- From: Rich Tibbett <richt@opera.com>
- Date: Tue, 22 Nov 2011 16:32:44 +0100
- To: Paul Kinlan <paulkinlan@google.com>
- CC: Charles Pritchard <chuck@jumis.com>, timeless <timeless@gmail.com>, WebIntents <public-web-intents@w3.org>, Greg Billock <gbillock@google.com>
Paul Kinlan wrote:
> We haven't been able to think of a scenario where we want to send data
> and also a port. To me it just doesn't make sense. But we should
> explore the use case with a hypothetical implementation of client and
> service using both models. The example of share is really bad. I
> really really really don't want to get in to passing a channel with a
> url for "share" and "text/uri-list". How is client or service
> supposed to know that either side can handle a channel AND what should
> be shared on it? They can't and there is no need.
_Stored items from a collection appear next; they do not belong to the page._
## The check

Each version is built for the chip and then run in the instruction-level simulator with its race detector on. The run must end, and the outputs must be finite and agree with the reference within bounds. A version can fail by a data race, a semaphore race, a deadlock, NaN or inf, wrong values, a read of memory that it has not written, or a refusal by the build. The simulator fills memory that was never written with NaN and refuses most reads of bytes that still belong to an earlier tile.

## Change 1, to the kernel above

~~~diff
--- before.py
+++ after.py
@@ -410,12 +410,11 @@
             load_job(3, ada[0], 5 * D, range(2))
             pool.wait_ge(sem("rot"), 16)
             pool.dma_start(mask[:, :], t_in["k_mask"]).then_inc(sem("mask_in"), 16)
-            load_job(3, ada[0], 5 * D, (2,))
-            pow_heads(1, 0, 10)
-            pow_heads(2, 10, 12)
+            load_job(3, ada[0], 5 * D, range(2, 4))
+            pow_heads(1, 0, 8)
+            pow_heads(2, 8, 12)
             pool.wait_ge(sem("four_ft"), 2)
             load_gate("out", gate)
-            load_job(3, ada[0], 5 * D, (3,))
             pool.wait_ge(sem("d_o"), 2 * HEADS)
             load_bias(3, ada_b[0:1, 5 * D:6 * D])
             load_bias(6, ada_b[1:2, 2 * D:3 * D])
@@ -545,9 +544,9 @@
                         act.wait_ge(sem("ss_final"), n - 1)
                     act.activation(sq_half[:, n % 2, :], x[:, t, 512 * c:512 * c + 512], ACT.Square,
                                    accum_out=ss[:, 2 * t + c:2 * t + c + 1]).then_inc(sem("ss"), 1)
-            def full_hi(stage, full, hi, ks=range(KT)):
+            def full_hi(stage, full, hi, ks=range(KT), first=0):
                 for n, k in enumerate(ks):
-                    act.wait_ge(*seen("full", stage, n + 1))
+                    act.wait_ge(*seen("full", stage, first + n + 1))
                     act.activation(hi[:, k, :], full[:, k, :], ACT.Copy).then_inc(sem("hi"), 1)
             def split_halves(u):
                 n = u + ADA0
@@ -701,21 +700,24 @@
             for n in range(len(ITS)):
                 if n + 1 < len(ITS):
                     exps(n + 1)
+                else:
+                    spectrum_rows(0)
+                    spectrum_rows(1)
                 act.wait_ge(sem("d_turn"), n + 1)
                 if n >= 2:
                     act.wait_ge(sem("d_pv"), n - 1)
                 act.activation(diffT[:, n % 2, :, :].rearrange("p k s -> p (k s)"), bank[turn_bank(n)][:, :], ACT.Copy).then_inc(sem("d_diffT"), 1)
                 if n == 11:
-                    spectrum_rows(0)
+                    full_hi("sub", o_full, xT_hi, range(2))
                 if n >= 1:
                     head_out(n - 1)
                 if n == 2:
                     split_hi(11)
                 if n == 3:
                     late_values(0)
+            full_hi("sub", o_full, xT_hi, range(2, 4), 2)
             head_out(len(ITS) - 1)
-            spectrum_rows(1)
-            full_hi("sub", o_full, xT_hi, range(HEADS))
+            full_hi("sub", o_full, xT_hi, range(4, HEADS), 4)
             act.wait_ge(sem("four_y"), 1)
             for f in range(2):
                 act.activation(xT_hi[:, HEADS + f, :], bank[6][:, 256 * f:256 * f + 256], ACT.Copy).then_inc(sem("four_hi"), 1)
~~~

My assumption is that there would be a common description of what any
particular Intent action does. You're right there is no expectation in
the provided example that http://webintents.org/share is defined to
allow any messaging channel communication. Any
http://webintents.org/share handler would simply ignore that port2
parameter.
However, another intent could allow subsequent messaging via a channel
after an initial exchange of data. We should explore real use cases for
that. For example, a user invokes a 'http://foo.com/editimage' intent
action with some initial image data and then their web app can apply
real-time filters to the image via the provided messaging channel - as
long as http://foo.com/editimage is defined to work with a messaging
channel in the first place).
>
> The combination of action, type (which is the protocol) and port as
> the data object are more than enough.
>
> Someone mentioned earlier get-temperature as an example:
> var channel = new MessageChannel()
> var i = new Intent('get-temperature',
> "application/octet-stream+myprotocol", channel.port2)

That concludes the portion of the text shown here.